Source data
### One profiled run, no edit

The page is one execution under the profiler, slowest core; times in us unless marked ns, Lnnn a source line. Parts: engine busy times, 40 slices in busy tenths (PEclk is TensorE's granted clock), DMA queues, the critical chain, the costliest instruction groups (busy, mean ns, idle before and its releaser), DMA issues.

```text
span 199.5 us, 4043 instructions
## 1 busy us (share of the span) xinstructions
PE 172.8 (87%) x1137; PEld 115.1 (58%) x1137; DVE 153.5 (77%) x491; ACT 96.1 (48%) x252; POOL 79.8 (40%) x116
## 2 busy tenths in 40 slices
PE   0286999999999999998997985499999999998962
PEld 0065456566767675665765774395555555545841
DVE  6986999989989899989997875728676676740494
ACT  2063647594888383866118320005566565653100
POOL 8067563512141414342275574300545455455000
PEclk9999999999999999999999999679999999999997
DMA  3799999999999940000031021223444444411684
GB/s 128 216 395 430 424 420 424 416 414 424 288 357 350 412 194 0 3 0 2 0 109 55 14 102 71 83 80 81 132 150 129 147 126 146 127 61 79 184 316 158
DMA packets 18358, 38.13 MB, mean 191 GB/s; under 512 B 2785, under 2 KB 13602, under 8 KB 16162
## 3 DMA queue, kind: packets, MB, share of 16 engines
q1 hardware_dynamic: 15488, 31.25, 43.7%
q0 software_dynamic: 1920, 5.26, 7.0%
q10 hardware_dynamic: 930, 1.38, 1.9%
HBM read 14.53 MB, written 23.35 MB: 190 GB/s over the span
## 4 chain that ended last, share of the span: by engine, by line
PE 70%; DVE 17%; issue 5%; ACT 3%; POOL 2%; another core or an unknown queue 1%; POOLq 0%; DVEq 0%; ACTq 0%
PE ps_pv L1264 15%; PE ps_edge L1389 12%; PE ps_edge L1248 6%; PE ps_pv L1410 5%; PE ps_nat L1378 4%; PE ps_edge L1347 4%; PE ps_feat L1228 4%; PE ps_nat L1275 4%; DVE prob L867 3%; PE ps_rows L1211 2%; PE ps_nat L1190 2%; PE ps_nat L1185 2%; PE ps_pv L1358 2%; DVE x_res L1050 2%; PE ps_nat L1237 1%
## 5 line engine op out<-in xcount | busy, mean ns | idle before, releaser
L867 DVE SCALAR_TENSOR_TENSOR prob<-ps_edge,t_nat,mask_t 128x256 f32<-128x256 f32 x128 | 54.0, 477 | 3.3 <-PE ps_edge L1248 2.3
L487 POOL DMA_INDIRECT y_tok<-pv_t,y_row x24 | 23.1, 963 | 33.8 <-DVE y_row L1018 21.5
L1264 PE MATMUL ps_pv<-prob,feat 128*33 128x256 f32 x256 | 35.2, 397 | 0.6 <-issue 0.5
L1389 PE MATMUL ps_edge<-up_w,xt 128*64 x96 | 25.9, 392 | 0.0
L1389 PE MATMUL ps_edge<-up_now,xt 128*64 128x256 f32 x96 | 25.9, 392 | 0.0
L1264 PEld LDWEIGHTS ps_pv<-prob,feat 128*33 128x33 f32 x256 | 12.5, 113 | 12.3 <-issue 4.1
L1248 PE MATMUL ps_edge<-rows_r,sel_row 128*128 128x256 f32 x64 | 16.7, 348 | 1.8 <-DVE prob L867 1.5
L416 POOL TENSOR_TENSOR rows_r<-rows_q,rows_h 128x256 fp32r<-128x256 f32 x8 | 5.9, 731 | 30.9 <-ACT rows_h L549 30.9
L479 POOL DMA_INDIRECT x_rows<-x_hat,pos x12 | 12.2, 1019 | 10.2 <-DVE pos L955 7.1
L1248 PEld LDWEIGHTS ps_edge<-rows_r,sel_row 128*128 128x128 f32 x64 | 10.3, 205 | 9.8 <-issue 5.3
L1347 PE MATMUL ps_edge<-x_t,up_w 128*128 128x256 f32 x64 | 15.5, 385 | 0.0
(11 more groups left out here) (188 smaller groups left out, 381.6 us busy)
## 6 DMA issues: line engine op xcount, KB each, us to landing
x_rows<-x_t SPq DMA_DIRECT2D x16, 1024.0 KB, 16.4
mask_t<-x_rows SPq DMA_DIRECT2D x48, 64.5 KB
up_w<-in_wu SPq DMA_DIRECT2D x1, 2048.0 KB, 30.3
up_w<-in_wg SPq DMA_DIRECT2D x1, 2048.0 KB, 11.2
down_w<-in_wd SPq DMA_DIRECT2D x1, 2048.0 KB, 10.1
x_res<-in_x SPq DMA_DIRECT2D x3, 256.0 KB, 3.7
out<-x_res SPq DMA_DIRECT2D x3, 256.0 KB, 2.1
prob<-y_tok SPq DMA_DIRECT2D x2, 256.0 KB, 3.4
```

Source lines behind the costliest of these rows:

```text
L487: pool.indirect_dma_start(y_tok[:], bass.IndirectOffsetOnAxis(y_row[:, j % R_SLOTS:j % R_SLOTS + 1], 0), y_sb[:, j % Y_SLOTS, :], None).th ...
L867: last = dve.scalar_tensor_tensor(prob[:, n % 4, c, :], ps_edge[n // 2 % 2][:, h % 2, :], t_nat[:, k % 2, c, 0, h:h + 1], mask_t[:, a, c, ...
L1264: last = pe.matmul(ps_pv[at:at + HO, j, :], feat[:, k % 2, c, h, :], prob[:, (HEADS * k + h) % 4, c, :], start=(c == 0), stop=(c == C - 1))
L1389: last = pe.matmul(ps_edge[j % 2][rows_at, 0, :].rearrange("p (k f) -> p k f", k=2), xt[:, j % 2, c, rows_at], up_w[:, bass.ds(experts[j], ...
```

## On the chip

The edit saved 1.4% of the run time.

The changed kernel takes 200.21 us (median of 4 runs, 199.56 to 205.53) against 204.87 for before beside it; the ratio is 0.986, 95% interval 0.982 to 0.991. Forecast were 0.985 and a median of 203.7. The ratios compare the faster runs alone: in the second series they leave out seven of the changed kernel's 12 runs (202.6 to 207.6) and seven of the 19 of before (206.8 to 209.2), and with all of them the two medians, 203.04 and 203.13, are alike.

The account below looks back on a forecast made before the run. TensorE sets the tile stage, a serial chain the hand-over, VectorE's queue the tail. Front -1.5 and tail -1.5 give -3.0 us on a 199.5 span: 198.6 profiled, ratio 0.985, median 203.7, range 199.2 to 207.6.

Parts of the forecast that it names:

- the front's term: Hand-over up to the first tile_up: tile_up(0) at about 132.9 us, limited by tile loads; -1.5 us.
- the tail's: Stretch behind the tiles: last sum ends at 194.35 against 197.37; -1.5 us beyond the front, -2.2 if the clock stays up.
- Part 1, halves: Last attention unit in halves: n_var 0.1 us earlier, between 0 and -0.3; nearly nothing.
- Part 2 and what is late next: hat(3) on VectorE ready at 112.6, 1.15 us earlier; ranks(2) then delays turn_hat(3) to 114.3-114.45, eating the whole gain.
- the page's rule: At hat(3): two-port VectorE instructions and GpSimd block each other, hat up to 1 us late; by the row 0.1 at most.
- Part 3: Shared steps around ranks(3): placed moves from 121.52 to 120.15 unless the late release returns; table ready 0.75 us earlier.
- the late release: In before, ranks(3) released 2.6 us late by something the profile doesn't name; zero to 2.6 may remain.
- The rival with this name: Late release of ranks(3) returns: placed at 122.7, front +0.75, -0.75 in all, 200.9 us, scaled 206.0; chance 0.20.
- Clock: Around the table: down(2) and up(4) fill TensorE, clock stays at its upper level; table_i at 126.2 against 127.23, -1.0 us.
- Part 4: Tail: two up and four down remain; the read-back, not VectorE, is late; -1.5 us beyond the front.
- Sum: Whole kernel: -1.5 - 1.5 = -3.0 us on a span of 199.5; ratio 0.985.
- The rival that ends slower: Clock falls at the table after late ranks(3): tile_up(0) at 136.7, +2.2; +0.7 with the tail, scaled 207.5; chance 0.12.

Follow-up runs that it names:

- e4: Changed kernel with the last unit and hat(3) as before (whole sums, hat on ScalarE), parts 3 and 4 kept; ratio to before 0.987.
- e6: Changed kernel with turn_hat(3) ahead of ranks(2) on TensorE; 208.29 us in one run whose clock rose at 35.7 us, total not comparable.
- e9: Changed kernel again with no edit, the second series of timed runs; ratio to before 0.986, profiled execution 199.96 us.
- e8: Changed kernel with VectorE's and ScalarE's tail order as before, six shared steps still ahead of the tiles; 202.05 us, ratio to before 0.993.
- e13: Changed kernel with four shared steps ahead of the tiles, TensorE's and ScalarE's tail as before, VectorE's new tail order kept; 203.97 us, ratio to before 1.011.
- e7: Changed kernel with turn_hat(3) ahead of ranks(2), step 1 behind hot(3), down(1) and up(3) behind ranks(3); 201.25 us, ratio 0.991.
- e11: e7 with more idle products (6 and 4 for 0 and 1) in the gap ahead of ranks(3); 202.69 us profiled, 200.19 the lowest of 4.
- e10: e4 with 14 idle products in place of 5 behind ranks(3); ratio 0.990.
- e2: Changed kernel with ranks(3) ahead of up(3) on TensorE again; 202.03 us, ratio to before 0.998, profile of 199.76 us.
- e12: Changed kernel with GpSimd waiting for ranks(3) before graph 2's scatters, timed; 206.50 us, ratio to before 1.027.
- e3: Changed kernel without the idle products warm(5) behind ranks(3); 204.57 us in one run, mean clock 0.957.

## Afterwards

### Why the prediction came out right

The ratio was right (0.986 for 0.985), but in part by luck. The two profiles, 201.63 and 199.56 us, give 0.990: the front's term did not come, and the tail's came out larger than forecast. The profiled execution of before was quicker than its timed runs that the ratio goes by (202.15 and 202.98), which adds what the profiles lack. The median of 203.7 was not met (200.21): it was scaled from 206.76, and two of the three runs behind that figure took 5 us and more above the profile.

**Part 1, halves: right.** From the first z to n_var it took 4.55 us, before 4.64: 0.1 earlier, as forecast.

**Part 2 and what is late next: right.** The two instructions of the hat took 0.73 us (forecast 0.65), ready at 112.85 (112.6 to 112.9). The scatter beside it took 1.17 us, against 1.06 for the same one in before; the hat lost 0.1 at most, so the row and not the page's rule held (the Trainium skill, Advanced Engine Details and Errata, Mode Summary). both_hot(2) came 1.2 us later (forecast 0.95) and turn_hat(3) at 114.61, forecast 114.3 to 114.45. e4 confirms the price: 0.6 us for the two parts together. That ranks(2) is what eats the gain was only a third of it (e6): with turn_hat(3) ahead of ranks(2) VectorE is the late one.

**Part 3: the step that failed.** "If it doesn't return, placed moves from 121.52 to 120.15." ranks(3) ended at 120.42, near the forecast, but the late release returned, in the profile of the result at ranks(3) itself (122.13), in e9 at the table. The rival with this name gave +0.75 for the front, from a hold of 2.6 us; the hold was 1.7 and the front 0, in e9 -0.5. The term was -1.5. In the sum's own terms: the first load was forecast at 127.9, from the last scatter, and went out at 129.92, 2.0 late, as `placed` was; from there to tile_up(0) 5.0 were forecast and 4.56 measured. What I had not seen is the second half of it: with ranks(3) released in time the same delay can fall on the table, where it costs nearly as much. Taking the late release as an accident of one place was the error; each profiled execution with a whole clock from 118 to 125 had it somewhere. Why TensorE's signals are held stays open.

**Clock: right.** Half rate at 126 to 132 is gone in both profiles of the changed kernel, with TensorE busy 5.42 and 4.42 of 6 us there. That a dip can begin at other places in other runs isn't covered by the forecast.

- [Problem requirements]: Return the span of lines in the data above that opens at the line with "- Sum: Whole" and closes at the line with "- e9: Changed", exactly, ends included, nothing else.

- [Expected output]:
- Sum: Whole kernel: -1.5 - 1.5 = -3.0 us on a span of 199.5; ratio 0.985.
- The rival that ends slower: Clock falls at the table after late ranks(3): tile_up(0) at 136.7, +2.2; +0.7 with the tail, scaled 207.5; chance 0.12.

Follow-up runs that it names:

- e4: Changed kernel with the last unit and hat(3) as before (whole sums, hat on ScalarE), parts 3 and 4 kept; ratio to before 0.987.
- e6: Changed kernel with turn_hat(3) ahead of ranks(2) on TensorE; 208.29 us in one run whose clock rose at 35.7 us, total not comparable.
- e9: Changed kernel again with no edit, the second series of timed runs; ratio to before 0.986, profiled execution 199.96 us.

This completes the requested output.